▸ Task item
Each line from the opening of the records that follow to the line with "A Trainium2 kernel" needs to be written out exactly. Add nothing.

▸ Records shown
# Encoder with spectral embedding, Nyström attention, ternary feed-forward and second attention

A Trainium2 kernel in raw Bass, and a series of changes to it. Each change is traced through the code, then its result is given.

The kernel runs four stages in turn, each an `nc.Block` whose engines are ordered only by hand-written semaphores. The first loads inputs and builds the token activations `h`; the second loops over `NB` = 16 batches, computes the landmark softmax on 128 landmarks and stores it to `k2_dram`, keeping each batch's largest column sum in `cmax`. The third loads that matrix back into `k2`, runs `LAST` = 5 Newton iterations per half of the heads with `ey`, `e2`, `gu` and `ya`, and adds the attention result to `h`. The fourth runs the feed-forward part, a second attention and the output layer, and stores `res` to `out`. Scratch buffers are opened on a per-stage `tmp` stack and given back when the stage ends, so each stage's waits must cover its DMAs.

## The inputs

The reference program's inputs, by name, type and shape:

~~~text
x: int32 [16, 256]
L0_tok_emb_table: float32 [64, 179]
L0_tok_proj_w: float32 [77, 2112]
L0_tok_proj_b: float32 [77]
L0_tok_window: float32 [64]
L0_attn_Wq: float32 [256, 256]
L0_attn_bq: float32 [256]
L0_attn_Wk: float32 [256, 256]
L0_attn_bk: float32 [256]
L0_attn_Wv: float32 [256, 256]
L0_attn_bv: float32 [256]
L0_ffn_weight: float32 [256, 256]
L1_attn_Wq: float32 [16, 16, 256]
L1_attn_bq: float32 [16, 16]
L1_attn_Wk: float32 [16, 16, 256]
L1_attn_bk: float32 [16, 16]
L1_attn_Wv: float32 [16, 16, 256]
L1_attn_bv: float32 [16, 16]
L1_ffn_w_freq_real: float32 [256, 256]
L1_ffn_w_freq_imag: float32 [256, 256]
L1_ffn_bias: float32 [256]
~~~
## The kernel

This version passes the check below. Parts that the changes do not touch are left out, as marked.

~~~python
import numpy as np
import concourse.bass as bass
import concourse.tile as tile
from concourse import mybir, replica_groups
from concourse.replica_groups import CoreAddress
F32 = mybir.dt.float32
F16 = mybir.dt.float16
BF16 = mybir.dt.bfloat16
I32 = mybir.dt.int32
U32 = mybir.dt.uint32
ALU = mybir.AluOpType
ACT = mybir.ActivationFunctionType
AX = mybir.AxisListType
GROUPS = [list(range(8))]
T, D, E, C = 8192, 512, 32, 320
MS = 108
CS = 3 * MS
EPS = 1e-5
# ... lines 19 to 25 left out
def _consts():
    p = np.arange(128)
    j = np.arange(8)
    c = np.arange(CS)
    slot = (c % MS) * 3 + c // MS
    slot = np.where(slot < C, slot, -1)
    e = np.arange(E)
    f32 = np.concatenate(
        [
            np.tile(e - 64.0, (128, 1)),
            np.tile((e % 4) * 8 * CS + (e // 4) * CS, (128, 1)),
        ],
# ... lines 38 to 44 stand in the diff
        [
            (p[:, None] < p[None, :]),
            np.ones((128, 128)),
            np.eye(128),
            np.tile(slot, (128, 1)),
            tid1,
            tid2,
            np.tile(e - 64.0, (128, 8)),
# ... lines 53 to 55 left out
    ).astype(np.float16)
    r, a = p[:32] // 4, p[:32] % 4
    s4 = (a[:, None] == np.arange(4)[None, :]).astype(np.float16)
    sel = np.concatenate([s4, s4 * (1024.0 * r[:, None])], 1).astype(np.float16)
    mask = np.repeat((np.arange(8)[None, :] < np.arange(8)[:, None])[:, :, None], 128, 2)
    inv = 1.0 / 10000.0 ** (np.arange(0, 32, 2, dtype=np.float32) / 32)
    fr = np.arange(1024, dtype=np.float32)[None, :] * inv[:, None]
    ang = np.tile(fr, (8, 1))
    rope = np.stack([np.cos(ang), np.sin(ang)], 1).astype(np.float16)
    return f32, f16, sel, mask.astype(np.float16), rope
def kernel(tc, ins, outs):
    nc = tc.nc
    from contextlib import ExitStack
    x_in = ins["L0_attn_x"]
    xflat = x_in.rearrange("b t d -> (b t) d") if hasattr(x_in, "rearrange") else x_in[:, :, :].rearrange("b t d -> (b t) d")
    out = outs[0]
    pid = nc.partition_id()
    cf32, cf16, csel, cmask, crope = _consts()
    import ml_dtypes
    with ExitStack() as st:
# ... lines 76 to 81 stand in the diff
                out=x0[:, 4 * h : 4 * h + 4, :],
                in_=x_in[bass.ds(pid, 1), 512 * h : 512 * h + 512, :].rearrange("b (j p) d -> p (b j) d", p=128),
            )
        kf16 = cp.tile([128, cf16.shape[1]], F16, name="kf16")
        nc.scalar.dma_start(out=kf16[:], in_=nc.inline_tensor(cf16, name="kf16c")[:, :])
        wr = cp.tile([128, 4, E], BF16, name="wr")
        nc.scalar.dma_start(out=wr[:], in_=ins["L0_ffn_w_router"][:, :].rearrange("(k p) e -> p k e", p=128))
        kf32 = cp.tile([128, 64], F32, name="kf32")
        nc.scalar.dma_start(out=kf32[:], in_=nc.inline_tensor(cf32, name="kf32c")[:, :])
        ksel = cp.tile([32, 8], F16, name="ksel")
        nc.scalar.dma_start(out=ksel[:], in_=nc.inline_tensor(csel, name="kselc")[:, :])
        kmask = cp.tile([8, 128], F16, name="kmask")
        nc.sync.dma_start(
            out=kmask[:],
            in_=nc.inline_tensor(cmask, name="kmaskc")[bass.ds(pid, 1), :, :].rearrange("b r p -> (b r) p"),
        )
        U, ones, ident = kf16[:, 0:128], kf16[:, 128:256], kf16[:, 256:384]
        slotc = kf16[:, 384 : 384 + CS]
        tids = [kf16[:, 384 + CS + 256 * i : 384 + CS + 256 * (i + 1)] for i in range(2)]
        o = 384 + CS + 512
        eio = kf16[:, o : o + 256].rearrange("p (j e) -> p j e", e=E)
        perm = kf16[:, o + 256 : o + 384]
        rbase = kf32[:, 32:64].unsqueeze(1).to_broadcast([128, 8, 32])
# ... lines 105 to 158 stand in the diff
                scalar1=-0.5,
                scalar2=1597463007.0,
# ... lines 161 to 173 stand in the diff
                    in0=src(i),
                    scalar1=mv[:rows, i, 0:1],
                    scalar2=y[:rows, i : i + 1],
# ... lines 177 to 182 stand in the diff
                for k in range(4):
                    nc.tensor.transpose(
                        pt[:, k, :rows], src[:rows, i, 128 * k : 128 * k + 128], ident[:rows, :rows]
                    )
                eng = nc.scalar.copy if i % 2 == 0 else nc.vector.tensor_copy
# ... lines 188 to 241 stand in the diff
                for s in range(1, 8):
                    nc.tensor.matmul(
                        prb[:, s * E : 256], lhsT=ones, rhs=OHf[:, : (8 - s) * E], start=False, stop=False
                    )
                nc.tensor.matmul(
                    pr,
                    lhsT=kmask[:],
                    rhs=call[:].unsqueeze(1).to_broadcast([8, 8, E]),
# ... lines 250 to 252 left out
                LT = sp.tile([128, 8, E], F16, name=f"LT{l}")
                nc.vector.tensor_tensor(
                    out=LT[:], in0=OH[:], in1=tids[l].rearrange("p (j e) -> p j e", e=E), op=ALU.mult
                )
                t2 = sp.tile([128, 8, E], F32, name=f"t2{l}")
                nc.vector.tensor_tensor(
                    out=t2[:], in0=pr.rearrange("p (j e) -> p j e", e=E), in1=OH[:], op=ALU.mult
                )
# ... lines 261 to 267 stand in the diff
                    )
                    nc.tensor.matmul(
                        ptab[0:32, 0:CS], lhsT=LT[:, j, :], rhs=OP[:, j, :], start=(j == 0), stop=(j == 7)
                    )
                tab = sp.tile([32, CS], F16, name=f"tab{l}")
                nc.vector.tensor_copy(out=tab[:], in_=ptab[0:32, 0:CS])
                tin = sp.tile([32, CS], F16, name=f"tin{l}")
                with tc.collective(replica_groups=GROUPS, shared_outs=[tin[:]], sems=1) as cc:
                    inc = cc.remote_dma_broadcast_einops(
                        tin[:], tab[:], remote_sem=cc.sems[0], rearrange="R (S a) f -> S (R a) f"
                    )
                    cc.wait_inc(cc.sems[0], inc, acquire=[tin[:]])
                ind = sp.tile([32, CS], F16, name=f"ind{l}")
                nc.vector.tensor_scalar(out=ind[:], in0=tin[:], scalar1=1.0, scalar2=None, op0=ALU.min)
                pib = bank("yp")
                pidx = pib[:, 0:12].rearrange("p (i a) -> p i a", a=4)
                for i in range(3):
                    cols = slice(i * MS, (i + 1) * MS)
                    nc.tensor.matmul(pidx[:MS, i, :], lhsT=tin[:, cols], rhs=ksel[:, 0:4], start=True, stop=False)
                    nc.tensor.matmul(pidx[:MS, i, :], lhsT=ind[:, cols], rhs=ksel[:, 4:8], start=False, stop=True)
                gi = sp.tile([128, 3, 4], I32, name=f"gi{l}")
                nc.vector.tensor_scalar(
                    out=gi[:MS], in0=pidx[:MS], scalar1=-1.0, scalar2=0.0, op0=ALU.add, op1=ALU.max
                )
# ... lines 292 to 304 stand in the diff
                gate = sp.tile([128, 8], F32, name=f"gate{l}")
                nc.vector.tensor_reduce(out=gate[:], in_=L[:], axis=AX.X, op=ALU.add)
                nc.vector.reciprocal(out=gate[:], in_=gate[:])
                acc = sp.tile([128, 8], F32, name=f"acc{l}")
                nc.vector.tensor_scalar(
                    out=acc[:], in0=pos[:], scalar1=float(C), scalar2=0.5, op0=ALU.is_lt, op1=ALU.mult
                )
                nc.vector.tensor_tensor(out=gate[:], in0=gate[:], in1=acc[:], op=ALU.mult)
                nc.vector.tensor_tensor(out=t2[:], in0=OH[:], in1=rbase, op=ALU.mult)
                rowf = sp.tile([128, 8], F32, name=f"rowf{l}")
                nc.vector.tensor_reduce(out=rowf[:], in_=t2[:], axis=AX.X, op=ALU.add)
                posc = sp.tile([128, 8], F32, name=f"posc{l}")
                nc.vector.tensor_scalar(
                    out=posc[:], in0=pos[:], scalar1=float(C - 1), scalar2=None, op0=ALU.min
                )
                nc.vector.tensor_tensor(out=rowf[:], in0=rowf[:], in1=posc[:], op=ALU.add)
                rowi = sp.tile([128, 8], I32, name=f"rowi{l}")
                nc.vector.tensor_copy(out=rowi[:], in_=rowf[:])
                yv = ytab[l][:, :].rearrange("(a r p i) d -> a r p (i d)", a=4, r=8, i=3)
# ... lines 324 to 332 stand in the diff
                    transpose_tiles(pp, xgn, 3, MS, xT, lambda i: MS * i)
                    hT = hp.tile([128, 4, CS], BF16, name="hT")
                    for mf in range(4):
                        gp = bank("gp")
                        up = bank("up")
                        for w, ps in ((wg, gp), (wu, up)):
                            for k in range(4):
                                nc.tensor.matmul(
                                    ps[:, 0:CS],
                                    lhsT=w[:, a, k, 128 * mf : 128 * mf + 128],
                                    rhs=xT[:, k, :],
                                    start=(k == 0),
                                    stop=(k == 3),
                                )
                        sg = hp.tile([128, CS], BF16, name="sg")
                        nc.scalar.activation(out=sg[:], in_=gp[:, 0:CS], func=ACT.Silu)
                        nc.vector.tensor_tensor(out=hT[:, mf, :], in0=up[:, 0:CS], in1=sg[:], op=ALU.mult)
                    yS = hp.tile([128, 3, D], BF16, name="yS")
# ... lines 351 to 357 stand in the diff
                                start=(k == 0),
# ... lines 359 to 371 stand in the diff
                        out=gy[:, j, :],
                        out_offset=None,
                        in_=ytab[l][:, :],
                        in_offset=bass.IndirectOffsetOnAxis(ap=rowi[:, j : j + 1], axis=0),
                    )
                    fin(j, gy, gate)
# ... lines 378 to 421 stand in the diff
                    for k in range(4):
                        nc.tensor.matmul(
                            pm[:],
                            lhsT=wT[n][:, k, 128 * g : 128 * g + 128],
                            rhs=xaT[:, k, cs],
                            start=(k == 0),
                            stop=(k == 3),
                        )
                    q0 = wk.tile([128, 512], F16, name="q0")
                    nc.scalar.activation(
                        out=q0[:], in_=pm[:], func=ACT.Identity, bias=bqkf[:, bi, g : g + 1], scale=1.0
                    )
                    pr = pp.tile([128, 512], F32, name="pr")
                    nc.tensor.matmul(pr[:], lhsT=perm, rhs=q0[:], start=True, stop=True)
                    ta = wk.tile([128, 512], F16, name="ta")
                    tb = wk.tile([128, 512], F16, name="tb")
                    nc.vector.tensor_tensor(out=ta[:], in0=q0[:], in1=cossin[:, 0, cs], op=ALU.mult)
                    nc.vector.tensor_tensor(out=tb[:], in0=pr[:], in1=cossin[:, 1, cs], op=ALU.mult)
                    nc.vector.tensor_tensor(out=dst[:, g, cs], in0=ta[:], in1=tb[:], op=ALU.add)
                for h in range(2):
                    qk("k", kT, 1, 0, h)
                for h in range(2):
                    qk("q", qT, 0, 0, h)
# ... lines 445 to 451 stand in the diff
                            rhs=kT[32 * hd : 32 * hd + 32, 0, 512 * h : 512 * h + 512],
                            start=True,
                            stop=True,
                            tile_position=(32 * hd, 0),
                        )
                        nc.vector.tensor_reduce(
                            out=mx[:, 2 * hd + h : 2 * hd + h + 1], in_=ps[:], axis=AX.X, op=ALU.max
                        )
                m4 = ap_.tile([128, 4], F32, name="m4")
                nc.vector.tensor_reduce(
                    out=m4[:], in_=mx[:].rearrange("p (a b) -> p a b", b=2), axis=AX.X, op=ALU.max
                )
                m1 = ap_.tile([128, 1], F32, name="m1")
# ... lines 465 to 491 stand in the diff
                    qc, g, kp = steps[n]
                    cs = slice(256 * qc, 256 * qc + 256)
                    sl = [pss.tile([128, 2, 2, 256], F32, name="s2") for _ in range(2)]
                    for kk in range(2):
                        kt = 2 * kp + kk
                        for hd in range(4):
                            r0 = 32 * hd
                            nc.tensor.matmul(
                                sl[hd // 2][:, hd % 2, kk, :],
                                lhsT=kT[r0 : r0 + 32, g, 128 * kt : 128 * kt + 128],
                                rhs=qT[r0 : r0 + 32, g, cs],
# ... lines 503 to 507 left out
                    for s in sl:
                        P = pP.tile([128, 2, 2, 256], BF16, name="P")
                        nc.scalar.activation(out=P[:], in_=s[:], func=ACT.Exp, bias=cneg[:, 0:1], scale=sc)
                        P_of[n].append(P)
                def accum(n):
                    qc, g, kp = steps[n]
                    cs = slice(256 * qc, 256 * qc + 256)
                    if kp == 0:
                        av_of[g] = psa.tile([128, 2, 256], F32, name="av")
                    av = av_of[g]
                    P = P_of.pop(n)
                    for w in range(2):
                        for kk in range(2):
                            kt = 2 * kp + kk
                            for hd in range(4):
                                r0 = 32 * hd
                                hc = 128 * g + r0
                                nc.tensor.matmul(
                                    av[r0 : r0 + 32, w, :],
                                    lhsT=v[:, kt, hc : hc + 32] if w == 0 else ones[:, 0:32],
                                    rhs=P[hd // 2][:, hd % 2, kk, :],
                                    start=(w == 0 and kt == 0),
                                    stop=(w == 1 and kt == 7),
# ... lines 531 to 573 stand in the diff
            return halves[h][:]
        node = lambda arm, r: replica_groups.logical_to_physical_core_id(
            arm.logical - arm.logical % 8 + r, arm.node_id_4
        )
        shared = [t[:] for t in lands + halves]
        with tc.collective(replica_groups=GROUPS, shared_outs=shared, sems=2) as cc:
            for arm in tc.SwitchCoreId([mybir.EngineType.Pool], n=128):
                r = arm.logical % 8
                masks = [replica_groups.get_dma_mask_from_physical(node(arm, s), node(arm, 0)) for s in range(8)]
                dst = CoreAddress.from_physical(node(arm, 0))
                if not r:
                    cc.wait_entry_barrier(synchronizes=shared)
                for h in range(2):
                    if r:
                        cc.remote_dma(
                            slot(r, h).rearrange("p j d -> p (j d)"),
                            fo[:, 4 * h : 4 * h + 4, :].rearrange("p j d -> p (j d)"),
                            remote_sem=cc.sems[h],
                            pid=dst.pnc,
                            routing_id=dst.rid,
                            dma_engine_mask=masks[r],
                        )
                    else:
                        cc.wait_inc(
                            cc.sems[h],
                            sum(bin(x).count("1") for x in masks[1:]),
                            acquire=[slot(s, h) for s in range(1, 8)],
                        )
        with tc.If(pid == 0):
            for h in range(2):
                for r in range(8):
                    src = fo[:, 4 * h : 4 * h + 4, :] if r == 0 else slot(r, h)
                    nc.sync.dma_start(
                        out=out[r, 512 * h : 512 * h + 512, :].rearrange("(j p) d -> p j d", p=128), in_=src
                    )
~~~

▸ Solution for this task
# Encoder with spectral embedding, Nyström attention, ternary feed-forward and second attention

A Trainium2 kernel in raw Bass, and a series of changes to it. Each change is traced through the code, then its result is given.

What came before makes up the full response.